Sementara itu, Ameliana Nasution (siswa kelas VI) dan adiknya Aisyah Nasution, kadang sekolah dan kadang tidak. Ibu mereka yang mencari nafkah seorang diri, harus meninggalkan anaknya. Sehingga, Ameliana Nasution tidak sekolah karena harus menjaga adik-adiknya. Mereka tinggal di rumah kontrakan.
“Sekarang mereka sudah sekolah seperti biasa,” kata Sugiem.
Kartu Indonesia Pintar
Sugiem pun melirik Program Indonesia Pintar (PIP) dengan Kartu Indonesia Pintar (KIP), yang dirancang Kementerian Pendidikan untuk membantu anak-anak usia sekolah dari keluarga miskin/rentan miskin/prioritas tetap mendapatkan layanan pendidikan sampai tamat pendidikan menengah, baik melalui jalur pendidikan formal (mulai SD/MI hingga anak Lulus SMA/SMK/MA) mau pun pendidikan non formal (Paket A hingga Paket C serta kursus terstandar).
Melalui program ini pemerintah berupaya mencegah peserta didik dari kemungkinan putus sekolah, dan diharapkan dapat menarik siswa putus sekolah agar kembali melanjutkan pendidikannya. PIP juga diharapkan dapat meringankan biaya personal pendidikan peserta didik, baik biaya langsung mau pun tidak langsung.
“Saya pun bersama para guru dan bekerjasama dengan Pangulu, membangun kerjasama agar anak-anak dari keluarga tidak mampu dan rentan miskin, untuk mendapatkan bantuan biaya pendidikan melalui KIP,” kata Sugiem.

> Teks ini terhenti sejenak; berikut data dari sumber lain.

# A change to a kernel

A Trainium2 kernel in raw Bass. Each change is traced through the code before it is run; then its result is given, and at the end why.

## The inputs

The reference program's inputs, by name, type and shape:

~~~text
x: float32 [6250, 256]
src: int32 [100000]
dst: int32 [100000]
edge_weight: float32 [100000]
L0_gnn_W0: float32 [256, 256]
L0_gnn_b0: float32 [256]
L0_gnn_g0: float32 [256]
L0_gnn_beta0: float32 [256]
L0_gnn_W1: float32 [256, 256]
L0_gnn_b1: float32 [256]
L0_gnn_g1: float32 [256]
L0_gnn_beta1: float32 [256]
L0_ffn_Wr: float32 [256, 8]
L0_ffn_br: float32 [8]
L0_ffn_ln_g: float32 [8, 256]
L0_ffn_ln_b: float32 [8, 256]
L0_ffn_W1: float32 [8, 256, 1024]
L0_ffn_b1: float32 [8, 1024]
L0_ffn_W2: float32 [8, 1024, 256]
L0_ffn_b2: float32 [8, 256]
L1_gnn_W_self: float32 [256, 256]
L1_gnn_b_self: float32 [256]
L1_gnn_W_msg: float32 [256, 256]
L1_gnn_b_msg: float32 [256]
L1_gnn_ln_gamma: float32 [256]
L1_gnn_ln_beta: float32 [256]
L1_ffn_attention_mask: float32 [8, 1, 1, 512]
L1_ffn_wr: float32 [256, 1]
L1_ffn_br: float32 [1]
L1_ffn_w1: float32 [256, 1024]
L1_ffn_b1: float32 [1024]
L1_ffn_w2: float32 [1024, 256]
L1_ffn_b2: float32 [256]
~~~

Peranan pengulu, kata Sugiem, terkait memenuhi ketentuan administrasi kependudukan bagi keluarga tidak mampu dan rentan miskin.
“Bersyukur, limapuluhan lebih anak didik kami, sudah berhasil mendapatkan KIP, dan bahkan sudah ada yang menerima dananya,” kata Sugiem.
Wagiran, siswa kelas IV, atas perjuangan Sugiem, sudah menerima bantuan dari KIP.
“Wagiran dengan hati senang menyampaikan ke saya, uang sudah diambil dan dibelikan untuk baju olahraga serta kebutuhan sekolah,” kata Sugiem.
Baca juga :
SD Negeri 091473 Plus Tiga Balata dikukuhkan sebagai Sekolah Penggerak, Riong boru Silaban: “Terimakasih Pak Bupati”
Lomba menata ruang belajar
Untuk meningkatkan penataan ruang belajar yang kelihatan asri dan nyaman, Sugiem pun menggelar lomba menata ruang belajar yang di dalamnya melibatkan guru kelas dan anak didik.
“Ketika pertama kali saya sampai di sekolah ini, kondisinya sungguh memprihatinkan, dan saya bersama para guru berpacu membuat perubahan-perubahan. Ruang kerja kepala sekolah dan ruang pertemuan ditata serapi mungkin, kemudian untuk ruang belajar saya buat lomba. Saya siapkan tropi dan sertifikat bagi setiap pemenang,” kata Sugiem yang mengajak segaris.co melihat ruang belajar Kelas IV yang guru kelasnya, Nurhayati boru Tambunan SPd.SD.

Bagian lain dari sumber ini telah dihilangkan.